Prince Harry had a go on Lois Orford’s lathe at the Royal Norfolk Show.

As I said I find it an endearing term and I don’t mind chatting with folk and educating them about it’s real meaning (ie the guys who worked in the Chiltern beechwoods making chair parts for the factories at High Wycombe) and discussing the etymology of the term.

There are many ideas about this...

Most people think a Bodger is someone who carries out a task badly or carelessly which I think is a corruption of the word Botcher.  The Bodgers were highly skilled craftsmen.

The men working in the woods may have been called Botchers by those who worked in the factories who looked down on them.

It may be a corruption of the word Beech -er or Birch -er, both woods that would commonly have been worked.

Another theory is that bodger was a corruption of badger, as similarly to the behaviour of a badger, the bodger dwelt in the woods and seldom emerged until evenings.

Some say it is a relatively new word possibly invented by a journalist in 1910 (any proof of this?).

There are probably loads more but whatever the answer it is shrouded in mystery and controversy.  Words change meanings over time, take “gay” for instance.  When I was a kid it meant happy and colourful, now it describes someone’s sexuality.  You may have noticed at the beginning of this I mentioned Arboriculture - not many people know that this refers to work on amenity trees in streets, gardens and parks but they understand what I do if I say “Tree Surgeon” - what a misnomer!  People think you’re going to inject their tree with a giant hypodermic or perform an operation to make it better.  Real surgeons have to study for 7 years - anyone can pick up a chainsaw and call themselves a “Tree Surgeon”.

The term Green Woodworker is too general, it says nothing, it’s dry, technical and there’s no mystery or romance about it.  OK it describes what many people do but you’re still going to have to explain exactly what it is you do to those not in the know. 
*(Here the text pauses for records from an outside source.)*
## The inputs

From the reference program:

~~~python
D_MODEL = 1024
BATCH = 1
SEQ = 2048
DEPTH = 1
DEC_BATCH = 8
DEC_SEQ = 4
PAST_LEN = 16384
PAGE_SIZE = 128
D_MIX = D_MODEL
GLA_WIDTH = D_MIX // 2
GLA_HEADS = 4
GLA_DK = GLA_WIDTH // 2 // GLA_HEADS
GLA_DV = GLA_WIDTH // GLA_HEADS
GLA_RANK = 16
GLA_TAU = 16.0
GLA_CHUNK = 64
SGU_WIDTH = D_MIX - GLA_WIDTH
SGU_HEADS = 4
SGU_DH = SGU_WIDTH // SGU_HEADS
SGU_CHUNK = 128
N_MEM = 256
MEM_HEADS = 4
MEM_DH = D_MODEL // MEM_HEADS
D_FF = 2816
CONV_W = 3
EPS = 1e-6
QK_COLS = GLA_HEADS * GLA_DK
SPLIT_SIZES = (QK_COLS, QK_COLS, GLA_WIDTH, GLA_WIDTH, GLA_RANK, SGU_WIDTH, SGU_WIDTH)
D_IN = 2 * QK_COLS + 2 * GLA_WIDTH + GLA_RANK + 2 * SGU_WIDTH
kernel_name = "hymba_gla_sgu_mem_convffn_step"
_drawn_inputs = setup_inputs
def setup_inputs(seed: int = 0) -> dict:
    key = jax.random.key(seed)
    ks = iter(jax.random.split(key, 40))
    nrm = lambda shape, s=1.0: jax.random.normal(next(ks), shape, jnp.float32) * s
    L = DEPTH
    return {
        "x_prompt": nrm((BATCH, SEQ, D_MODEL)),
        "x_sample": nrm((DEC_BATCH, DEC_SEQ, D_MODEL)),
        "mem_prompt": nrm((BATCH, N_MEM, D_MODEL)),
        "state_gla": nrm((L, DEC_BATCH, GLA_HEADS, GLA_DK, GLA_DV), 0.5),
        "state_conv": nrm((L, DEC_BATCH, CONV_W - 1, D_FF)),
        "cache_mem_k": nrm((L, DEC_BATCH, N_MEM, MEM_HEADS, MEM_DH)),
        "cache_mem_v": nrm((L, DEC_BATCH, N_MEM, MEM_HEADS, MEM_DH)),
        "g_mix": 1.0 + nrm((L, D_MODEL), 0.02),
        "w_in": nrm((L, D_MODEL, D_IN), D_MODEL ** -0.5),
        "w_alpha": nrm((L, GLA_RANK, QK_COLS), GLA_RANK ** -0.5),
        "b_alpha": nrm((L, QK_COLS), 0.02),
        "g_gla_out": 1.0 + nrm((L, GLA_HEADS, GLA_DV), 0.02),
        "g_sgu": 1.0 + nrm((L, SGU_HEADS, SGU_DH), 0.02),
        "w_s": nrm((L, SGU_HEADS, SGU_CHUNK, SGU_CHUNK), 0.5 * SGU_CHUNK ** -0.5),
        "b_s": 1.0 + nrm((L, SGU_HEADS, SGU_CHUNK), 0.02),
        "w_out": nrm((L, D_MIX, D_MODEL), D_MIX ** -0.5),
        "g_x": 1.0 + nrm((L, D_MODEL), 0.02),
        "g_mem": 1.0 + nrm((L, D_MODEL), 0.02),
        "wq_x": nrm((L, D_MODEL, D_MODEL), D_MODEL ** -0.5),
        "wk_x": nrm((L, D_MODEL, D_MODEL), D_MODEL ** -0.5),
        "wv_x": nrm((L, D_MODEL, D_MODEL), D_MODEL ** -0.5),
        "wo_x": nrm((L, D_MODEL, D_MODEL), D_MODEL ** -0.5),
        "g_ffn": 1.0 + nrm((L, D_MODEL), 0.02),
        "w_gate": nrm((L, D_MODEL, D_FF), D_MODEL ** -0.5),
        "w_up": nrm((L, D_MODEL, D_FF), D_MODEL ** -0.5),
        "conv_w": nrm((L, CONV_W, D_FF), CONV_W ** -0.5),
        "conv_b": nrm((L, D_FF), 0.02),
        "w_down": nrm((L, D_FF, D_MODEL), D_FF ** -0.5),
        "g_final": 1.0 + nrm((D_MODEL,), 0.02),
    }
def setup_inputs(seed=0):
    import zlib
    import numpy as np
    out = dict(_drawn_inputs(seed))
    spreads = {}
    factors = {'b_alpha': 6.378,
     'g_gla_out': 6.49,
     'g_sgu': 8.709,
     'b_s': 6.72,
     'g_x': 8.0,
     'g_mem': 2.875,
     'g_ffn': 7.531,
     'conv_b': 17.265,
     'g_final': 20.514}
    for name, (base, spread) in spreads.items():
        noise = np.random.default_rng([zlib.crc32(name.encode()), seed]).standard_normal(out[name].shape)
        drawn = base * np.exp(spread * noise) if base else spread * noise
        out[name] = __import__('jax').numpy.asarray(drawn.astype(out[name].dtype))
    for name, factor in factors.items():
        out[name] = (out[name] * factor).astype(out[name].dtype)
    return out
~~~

I consider the Bodging process to be splitting, chopping, shaving and turning on a pole lathe to make spindles of some kind wether they be chair legs, spurtles, honey drizzlers, rolling pins or spinning tops which is what I do... So I must be a Bodger... I find it quite endearing and laugh at the negative connotations.  I certainly won’t be changing the title of my blog and I’ll continue to attend the Bodger’s Ball.

This might not be a brilliantly well reasoned arguement but it is an impassioned plea to save a word from misuse and disuse - it’s not just crafts that need saving from slipping into obscurity and so far I seem to be the only one bigging it up.  I feel that the two terms could continue to peacefully co-exist.    So come on... Bodgers of the World Unite! 

I’d be very pleased to hear other ideas and thoughts from anyone who reads this.